25.

4K 244 13
                                    

Przez ostatnie dni nie chciałam analizować tego co działo się w środę. Nie miałam na to nerwów, a na pewno nie miałam na to czasu. Chociaż może sobie to wmawiałam. W prawdzie musiałam napisać sprawdzian z geografii, ale to nie było jakieś trudne i aż tak czasochłonne. Najważniejsze teraz był dla mnie taniec. Tak. W sobotę odbywał się konkurs, a ja musiałam się na nim skupić. Dlatego na sali treningowej przebywałam dłużej niż inni. To po prostu mi pomagało. W czwartek spędziłam tam prawie cały dzień. Musiałam odreagować po tym jak Naomi opowiadała o ich grupowej randce. Rrrrrr....Spokojnie Alex.- uspokajałam się w duchu. Chociaż wiedziałam, że sama nie jestem bez winy.- Właściwie to jesteś trochę sama sobie winna.- usłyszałam głos w mojej głowie. Koniec. Nie mogę o tym myśleć. Właśnie stałam za kulisami i się rozciągałam. Zaraz miała wystąpić moja grupa. Strasznie się denerwowałam, ponieważ miałam pewien wkład w choreografię, a do tego można powiedzieć grałam w niej pierwsze skrzypce. Ręce mi się trzęsły, a oczy szczypały od łez. Nie mogłam się rozpłakać. Po pierwsze dlatego, że wyszłabym chyba na naprawdę rozhisteryzowaną, a po drugie dlatego, że nie mogłam zepsuć makijażu, nad którym pracowała Kate. Ona i Chloe przyszły razem z chłopakami by nam kibicować. Oczywiście do Jessici przyszedł Harry, a mnie odwiedził Kyle. Długo się zastanawiałam nad napisaniem do niego, ale w końcu pomyślałam raz kozi śmierć i to zrobiłam. Jednak z myślą, że na widowni są moi znajomi denerwowałam się jeszcze bardziej.

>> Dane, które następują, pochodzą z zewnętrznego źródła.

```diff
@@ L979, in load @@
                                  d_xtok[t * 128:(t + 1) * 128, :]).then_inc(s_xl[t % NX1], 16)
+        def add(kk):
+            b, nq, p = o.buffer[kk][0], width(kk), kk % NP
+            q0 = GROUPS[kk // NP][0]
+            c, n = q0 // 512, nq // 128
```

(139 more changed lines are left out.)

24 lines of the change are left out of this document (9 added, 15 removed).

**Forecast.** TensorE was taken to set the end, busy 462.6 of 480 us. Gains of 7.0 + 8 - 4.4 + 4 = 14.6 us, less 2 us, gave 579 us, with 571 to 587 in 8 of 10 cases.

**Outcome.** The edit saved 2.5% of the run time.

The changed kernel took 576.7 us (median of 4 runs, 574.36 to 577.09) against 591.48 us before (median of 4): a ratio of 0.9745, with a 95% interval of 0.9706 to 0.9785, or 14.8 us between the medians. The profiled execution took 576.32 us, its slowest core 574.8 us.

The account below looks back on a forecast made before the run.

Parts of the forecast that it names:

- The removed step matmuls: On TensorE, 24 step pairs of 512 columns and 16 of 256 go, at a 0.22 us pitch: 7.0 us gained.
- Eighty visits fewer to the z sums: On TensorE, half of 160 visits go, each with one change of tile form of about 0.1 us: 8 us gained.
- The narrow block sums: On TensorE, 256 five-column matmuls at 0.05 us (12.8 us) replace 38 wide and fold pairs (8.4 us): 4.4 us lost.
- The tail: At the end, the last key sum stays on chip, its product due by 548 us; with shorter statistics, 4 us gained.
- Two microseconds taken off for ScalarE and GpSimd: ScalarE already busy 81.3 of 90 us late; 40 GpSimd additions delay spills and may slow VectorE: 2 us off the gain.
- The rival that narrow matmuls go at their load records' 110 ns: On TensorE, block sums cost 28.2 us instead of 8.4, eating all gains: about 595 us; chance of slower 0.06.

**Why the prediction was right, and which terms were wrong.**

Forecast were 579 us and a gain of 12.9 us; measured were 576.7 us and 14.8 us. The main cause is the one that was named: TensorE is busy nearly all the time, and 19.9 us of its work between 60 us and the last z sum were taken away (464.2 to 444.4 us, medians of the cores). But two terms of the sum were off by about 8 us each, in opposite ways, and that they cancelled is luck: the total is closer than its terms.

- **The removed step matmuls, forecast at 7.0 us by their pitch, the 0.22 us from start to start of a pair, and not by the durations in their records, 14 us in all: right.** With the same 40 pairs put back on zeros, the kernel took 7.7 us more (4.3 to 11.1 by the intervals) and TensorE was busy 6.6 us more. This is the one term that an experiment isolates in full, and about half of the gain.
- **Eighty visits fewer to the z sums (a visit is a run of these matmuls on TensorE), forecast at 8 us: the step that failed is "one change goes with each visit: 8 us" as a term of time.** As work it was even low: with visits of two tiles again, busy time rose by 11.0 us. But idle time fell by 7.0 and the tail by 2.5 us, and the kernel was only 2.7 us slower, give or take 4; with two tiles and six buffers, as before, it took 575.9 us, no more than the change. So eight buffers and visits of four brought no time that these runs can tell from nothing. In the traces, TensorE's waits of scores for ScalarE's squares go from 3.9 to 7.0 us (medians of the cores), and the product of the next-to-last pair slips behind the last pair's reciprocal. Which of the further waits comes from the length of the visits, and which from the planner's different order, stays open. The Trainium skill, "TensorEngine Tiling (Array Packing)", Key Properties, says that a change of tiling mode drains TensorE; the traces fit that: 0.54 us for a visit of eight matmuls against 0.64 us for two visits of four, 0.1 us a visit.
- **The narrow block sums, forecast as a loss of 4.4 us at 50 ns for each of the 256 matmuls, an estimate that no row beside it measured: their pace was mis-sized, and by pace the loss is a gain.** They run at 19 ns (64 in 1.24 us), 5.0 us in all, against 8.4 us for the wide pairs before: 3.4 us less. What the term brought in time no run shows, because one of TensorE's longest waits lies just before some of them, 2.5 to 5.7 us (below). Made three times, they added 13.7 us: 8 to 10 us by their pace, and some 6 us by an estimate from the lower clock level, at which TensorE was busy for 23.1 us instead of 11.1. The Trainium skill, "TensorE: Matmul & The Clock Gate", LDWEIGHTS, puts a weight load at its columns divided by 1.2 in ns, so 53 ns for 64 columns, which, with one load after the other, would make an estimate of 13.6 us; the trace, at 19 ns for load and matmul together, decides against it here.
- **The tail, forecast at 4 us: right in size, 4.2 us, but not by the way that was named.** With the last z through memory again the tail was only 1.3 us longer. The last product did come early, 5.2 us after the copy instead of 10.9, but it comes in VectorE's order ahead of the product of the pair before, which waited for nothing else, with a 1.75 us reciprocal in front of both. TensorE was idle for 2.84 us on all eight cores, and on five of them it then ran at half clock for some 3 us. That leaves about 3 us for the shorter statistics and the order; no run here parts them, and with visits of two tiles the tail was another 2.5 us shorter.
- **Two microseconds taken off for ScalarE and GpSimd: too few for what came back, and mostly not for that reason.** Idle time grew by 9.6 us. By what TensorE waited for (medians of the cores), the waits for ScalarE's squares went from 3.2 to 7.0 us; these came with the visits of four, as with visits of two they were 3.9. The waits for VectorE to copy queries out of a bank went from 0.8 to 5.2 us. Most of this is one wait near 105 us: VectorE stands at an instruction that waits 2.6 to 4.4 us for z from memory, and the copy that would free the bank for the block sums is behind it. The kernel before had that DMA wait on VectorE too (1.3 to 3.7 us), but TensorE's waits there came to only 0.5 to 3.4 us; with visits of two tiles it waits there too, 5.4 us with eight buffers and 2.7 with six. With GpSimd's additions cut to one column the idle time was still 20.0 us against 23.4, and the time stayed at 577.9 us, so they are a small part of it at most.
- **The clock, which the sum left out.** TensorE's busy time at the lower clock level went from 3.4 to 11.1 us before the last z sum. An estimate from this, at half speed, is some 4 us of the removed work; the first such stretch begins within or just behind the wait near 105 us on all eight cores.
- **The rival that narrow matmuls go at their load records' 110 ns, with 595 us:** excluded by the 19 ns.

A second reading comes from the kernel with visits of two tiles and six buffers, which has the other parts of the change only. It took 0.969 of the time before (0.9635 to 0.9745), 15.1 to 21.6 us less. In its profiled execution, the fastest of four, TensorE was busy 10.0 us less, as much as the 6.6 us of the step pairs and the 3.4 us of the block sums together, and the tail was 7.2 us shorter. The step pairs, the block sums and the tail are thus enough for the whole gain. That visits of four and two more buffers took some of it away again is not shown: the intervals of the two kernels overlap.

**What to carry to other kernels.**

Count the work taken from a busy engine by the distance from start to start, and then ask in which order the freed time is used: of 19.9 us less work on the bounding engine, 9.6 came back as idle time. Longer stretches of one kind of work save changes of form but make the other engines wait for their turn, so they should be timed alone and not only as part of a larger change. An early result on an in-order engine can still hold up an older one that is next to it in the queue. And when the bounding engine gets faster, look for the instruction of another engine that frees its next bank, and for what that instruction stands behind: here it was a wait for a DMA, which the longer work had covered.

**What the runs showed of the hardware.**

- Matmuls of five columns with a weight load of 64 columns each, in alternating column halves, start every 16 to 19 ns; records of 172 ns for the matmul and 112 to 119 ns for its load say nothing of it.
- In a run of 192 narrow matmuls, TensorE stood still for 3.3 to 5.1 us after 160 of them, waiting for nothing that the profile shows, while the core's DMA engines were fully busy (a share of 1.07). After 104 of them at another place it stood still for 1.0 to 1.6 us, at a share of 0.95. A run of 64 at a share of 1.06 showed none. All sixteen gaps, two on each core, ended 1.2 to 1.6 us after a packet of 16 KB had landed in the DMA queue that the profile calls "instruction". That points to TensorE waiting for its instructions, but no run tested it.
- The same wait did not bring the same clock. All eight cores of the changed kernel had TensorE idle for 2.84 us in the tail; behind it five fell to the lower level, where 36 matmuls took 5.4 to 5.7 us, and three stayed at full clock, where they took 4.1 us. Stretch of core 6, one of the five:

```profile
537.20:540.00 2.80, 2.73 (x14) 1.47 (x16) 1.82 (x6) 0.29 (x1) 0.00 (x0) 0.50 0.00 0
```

-Ai wszystko będzie dobrze.- Jessi wzięła moje ręce bym się uspokoiła.- Jesteś świetną tancerką, a to jest świetna choreografia i zatańczysz ją najlepiej jak potrafisz.

-Yhy..- jedynie wymamrotałam.

-Alex, misiek koniec tego strachu rozumiesz. Damy radę.- powiedziała i mocno mnie przytuliła. Po chwili dołączyła się reszta drużyny, ale szybko się od siebie oderwaliśmy, ponieważ nas wyczytali.

Kiedy zaczęłam tańczyć wszystko przestało się dla mnie liczyć. Czułam się jak w niebie. Moje problemy przestały istnieć. Byłam tylko ja, muzyka i taniec. Kończąc układ wydało mi się, że na widowni widzę Justina, ale pewnie mi się tylko wydawało.

Zeszliśmy ze sceny, a gdy byliśmy już w odpowiedniej odległości zaczęliśmy krzyczeć z radości.

-Aaa...!!! Udało nam się.- nie mogłam wytrzymać ze szczęścia wszystko poszło tak jak miało pójść. Było niesamowicie.

-No ba...- uściskała mnie przyjaciółka.- Mówiłam, że damy radę.

Gdy skończyliśmy się cieszyć i omawiać cały występ z grupą i panią choreograf poszłyśmy z Jessicą na widownie do naszych przyjaciół.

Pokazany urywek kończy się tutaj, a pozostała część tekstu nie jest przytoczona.